Témoigner d’une urgence
Si on entre en relation d’empathie et d’intelligibilité avec les jeunes personnages de la pièce, il importe de préciser que l’écriture de Luisa Campanile ne se déroule pas selon les conventions d’un échange réaliste. L’effet d’étrangeté qui émane à la lecture de La Friche, comme à celle du Projet (la prochaine pièce de l’auteure), résulte notamment d’une écriture qui en appelle d’abord à la sensation.

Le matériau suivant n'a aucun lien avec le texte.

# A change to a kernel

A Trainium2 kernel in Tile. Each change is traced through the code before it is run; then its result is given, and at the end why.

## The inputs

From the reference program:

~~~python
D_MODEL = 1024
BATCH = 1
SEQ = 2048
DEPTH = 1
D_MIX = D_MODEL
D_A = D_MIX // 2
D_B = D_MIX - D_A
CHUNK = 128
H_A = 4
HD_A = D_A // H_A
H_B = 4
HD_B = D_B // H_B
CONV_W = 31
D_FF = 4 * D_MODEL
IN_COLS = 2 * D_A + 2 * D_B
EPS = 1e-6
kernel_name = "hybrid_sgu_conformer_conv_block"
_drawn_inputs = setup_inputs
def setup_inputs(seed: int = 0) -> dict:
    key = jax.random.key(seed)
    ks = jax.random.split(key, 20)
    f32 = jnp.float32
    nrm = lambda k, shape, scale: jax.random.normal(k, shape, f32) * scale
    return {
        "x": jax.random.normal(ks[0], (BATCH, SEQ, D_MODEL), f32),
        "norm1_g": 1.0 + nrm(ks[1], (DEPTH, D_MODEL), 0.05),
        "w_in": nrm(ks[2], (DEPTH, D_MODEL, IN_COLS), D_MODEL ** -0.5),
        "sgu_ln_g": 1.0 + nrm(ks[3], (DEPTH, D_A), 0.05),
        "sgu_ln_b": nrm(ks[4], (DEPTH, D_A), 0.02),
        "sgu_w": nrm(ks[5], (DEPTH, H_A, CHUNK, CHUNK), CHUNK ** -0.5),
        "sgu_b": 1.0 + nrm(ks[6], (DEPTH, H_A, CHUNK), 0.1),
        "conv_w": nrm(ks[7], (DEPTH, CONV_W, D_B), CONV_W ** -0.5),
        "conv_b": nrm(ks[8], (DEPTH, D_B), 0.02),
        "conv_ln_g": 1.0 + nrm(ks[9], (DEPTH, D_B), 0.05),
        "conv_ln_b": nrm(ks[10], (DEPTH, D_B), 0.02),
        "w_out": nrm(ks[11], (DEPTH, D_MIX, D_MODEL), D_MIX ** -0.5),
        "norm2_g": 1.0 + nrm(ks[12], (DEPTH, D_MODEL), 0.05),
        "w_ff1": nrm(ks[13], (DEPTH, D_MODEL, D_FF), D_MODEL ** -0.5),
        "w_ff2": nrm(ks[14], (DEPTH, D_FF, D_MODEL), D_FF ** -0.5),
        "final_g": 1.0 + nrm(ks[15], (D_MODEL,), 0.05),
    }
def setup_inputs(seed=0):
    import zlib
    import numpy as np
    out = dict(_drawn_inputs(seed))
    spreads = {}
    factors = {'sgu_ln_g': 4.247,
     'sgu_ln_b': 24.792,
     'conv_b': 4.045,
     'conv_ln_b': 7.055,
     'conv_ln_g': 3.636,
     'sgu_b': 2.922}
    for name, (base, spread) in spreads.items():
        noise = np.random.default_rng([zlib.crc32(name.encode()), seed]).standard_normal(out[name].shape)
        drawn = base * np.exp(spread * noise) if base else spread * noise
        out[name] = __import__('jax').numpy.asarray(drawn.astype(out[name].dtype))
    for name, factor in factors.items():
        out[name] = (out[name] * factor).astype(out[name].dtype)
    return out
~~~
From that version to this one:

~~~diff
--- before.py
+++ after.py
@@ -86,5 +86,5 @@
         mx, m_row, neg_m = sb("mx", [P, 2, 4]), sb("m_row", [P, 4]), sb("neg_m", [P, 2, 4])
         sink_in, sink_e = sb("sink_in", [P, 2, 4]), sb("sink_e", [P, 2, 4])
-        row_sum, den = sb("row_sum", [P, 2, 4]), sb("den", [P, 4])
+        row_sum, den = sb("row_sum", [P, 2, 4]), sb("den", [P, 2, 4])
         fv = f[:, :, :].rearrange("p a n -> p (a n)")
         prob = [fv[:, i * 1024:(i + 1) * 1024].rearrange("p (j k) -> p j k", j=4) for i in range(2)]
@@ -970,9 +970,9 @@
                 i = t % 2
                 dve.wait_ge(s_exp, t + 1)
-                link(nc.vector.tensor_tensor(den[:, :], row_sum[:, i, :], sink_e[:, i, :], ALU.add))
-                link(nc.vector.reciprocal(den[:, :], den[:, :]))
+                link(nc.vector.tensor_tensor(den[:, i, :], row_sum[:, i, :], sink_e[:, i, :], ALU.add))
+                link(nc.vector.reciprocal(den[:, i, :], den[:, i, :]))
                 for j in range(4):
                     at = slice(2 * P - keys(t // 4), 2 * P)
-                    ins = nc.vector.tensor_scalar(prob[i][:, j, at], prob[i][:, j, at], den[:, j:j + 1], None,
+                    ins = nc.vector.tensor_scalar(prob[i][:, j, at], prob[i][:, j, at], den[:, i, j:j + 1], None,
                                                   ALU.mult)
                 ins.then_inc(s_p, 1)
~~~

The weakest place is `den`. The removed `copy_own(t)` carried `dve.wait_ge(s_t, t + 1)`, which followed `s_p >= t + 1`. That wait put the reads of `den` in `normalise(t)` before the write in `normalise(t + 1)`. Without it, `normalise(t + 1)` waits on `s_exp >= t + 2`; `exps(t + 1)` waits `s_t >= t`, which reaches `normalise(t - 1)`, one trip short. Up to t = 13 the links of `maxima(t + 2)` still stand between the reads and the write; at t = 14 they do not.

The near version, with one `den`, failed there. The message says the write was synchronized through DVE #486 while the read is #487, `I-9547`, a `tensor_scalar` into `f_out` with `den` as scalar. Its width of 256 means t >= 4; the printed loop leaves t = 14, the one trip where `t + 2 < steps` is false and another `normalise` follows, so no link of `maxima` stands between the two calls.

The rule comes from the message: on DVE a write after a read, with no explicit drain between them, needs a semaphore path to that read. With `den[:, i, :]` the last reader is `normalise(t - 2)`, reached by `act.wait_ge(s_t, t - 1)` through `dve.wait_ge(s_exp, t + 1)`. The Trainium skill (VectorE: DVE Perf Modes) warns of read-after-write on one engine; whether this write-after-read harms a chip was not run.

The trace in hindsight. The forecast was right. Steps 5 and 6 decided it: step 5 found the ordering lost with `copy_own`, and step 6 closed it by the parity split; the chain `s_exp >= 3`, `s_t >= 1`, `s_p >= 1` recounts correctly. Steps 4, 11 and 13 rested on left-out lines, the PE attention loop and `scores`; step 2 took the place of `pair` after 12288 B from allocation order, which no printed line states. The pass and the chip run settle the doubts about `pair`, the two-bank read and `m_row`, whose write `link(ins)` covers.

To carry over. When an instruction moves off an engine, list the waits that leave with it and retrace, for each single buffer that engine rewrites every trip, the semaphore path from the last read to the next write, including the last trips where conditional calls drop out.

L’espace sert de point de départ à l’écriture de Luisa Campanile, qui s’est inspirée de certains lieux, comme le quartier du Flon à Lausanne ou de la Belle de Mai à Marseille notamment. Si le texte théâtral a notamment pour horizon la performance scénique, il y a fort à parier que les adolescents perçoivent déjà le travail sur la langue opéré dans le texte de La Friche. Destinée à des lecteurs d’au moins douze ans, la pièce suscitera l’intérêt du jeune public parce qu’il témoigne du malaise de cette partie de la population dans une société où la lutte pour les espaces s’organise sous fonds d’investissements financiers qui ne laissent pas leur mot à dire aux dominés – ici les adolescents.
Et à l’école ?
Psychologue de formation, créatrice de la compagnie théâtral le Collectif Iter, enseignante de diction pour le postobligatoire pour le DIP/Genève, Luisa Campanile dit voir actuellement le processus de montée des inégalités dans les classes. Si ces dégâts sont visibles à l’école, pourquoi ne pas recourir à la littérature pour agir en révélateur d’un climat social déliquescent et si possible le transcender ? Certains passage de la pièce fonctionnent comme de précieux leviers pour débattre avec les adolescents. On pense aux banderoles levées lors de manifestation, à l’explicitation par les personnages de leur attachement indéfectible à certains lieux, aux déclarations des personnages, aux poèmes inventés dans la nuit. Et des interrogations surgissent spontanément : me suis-je reconnu dans un personnage de la pièce ? Ai-je éprouvé un sentiment d’injustice ? Comment est-ce que je me positionne face aux décisions politiques d’une ville ? L’espace de la friche est-il ouvert pour mon imaginaire ? Le traitement dramaturgique de la justice sociale amène d’autres questions : comment soutenir une cause et se faire entendre par la collectivité ? Comment exprimer un sentiment de révolte sans valoriser la violence ? Comment donner espoir à une jeunesse qui a grandi trop vite ? Comment ouvrir notre imaginaire dans une société en friche ? La Friche met sur le devant de la scène diverses questions de société et donne à lire leur urgence pour la jeunesse. Le texte offre ainsi, en même temps qu’un regard sur la relation de la jeunesse à son espace urbain, un éveil à la conscience politique.